My base was initially about 16lbs (including micro spikes) but when we got the winter storm advisory it inflated to 19.5.

That warning of single digit temps and 4-8 inches of snow (which never happened) caused me to add base layer bottom, base layer top, a bag liner since I had brought a 15 F bag, high gaiters, a neck gaiter and fleece hat, expedition weight wool socks, fleece mittens, and my crocs for a dry camp shoe if needed.  I didn't wear any of it (well except the crocs each night)

So I started around 37lbs. 

Amazing Pat! Smart to do such a daunting trail with a partner...good move! What was the high and low temps you experienced? Do you have a gear-list you can cut and paste? Thanks for the great pics.


You spent the first 45 years of your life preparing for your trip to the Winds. 

Impressive trip report! This is the kind of travel I aim. 

GregorySM said:

Impressive trip report! This is the kind of travel I aim. 

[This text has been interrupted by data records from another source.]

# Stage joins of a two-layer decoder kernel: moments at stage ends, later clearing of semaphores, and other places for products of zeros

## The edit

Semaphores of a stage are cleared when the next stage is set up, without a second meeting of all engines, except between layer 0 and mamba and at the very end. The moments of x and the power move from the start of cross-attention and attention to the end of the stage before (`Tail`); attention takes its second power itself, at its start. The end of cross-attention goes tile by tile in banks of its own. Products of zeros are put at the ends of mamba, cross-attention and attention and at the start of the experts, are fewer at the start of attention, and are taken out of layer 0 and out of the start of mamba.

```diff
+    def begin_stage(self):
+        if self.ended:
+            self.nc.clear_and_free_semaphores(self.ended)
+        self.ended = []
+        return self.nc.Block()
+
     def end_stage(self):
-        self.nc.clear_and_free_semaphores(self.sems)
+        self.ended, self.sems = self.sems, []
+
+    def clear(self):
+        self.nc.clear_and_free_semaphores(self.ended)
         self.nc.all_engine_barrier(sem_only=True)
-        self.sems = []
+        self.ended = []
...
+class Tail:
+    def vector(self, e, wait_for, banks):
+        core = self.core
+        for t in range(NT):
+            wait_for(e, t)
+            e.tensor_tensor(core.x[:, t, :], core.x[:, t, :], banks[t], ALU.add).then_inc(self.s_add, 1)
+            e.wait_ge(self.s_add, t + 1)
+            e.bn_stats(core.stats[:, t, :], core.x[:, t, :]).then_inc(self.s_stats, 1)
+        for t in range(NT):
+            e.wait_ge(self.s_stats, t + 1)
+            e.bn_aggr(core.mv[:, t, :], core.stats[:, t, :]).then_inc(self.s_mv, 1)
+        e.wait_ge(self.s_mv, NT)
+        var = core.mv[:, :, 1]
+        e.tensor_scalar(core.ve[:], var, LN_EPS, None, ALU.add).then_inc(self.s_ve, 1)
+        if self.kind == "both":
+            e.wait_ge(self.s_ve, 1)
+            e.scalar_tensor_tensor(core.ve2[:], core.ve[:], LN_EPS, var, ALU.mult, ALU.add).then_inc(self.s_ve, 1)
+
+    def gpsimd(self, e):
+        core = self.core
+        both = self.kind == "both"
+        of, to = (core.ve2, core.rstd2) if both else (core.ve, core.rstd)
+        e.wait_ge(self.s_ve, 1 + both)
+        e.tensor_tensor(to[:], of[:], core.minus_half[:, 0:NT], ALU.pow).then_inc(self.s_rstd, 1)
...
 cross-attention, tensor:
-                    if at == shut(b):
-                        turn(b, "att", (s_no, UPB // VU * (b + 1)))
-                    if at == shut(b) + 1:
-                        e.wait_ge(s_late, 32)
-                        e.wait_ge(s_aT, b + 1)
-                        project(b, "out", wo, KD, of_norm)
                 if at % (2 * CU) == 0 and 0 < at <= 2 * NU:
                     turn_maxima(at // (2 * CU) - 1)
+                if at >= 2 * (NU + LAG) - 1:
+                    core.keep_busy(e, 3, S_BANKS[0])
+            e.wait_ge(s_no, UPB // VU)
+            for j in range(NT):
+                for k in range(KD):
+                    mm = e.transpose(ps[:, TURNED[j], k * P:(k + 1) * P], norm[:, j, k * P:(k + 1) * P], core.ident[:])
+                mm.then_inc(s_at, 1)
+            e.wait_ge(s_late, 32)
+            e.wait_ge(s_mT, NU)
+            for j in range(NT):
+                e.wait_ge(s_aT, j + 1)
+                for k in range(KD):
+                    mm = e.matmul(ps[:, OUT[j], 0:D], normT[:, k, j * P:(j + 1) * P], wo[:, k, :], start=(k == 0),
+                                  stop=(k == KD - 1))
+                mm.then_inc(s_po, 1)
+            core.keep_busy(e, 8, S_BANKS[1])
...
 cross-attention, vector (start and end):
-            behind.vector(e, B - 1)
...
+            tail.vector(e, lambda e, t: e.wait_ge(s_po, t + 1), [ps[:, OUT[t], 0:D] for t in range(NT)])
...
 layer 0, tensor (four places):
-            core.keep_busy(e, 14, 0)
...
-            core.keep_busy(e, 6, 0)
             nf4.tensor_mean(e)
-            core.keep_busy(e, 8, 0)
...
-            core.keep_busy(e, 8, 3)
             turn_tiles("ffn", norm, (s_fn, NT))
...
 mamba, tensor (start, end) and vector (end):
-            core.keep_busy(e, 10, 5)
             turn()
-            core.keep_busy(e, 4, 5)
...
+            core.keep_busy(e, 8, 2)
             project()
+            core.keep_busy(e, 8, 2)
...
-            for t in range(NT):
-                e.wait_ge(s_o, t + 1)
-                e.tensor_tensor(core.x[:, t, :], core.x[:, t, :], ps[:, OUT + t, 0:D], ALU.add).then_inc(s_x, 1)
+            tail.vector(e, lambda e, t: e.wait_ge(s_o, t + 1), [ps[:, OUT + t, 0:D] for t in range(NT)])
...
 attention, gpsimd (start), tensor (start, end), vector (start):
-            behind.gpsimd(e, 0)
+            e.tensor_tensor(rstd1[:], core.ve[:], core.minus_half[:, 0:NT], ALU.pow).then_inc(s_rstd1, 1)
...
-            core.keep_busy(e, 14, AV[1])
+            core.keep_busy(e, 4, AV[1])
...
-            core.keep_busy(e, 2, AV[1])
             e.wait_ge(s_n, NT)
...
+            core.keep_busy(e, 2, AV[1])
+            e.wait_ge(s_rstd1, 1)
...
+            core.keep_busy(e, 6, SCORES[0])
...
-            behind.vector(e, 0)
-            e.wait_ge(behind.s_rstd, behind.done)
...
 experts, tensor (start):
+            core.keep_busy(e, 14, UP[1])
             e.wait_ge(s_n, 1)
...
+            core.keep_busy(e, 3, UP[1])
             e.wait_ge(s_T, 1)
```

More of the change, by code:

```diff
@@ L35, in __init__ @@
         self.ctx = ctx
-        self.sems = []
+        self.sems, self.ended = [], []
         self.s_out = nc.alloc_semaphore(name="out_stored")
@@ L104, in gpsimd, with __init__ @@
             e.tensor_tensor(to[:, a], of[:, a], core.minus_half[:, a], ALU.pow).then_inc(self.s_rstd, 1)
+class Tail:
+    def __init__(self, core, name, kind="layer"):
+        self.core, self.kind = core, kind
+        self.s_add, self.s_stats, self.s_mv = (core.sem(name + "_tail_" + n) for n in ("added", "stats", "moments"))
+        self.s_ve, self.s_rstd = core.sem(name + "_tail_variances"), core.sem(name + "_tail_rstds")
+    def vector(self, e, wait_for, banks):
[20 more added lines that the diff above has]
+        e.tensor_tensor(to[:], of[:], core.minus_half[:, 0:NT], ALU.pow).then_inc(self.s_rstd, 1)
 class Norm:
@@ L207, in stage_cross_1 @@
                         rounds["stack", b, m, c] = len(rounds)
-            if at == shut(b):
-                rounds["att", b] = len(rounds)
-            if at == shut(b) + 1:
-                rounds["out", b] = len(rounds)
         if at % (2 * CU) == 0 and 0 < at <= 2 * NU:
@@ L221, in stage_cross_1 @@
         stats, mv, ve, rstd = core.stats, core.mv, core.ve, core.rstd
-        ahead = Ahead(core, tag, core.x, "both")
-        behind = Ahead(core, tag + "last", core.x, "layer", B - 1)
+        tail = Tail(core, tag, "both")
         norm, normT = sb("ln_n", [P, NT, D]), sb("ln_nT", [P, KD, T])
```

All I can say is eat your Wheaties, Greg!  Patrick won't own up to the fact he is a beast!  No gym rat I know is up to this; it requires conditioning on real hills, and LOTS of it, preferably with a 35 pound pack.  When I condition for extended High Sierra treks I try to do 2000' vertical feet with a 50 pound pack near sea level, 4X/wk, several months before the trip.  As an alternate I'll do 25 - 50 mile road cycle workouts that include 3000' elevation gain.  Yet the actual hike still kicks my butt (the altitude introduces another dimension of misery).  And the trip Pat describes herein is significantly more challenging than my usual extended trek.  Very few can deal with the rigors of a trek like Patrick's.


the trip was so good you had to post it

The pingora peak photo is absolutely amazing

What a great trip!  I am jealous.  Last summer I was invited to accompany a friend on a weeklong trip in the Wind River range, but lack of vacation time made it impossible.

whoops missed some activity here....


I don't have a detailed gear list that is accurate...

I think the highs were probably in the low 50ies F and I'd say the low was about 33 F or so. I never had any ice in my water bottle that I left out each night.

Eddie, not sure what happened with the double post....


I think you would have loved this one. Too bad we could not meet-up on this. Maybe we can get together for something similar in the future...


Like Ed says I will never claim to be any kind of athlete. But I will agree that this route is in it's own category of pain inducement. To help get ready I did in fact do countless 5000 foot ascents in a days travel, with a weighted pack, off-trail as much as possible, on very steep inclines. My pictures and writing are possibly deceiving in that they paint a happy picture that doesn't do justice to the reality of what kind of effort it entailed; every day was a big job and work, work, and then some more work. I started to name the trip report "Wind River High Route: enjoy five star views while bent over panting". But it's very much worth doing in my opinion. Get ready and go for it!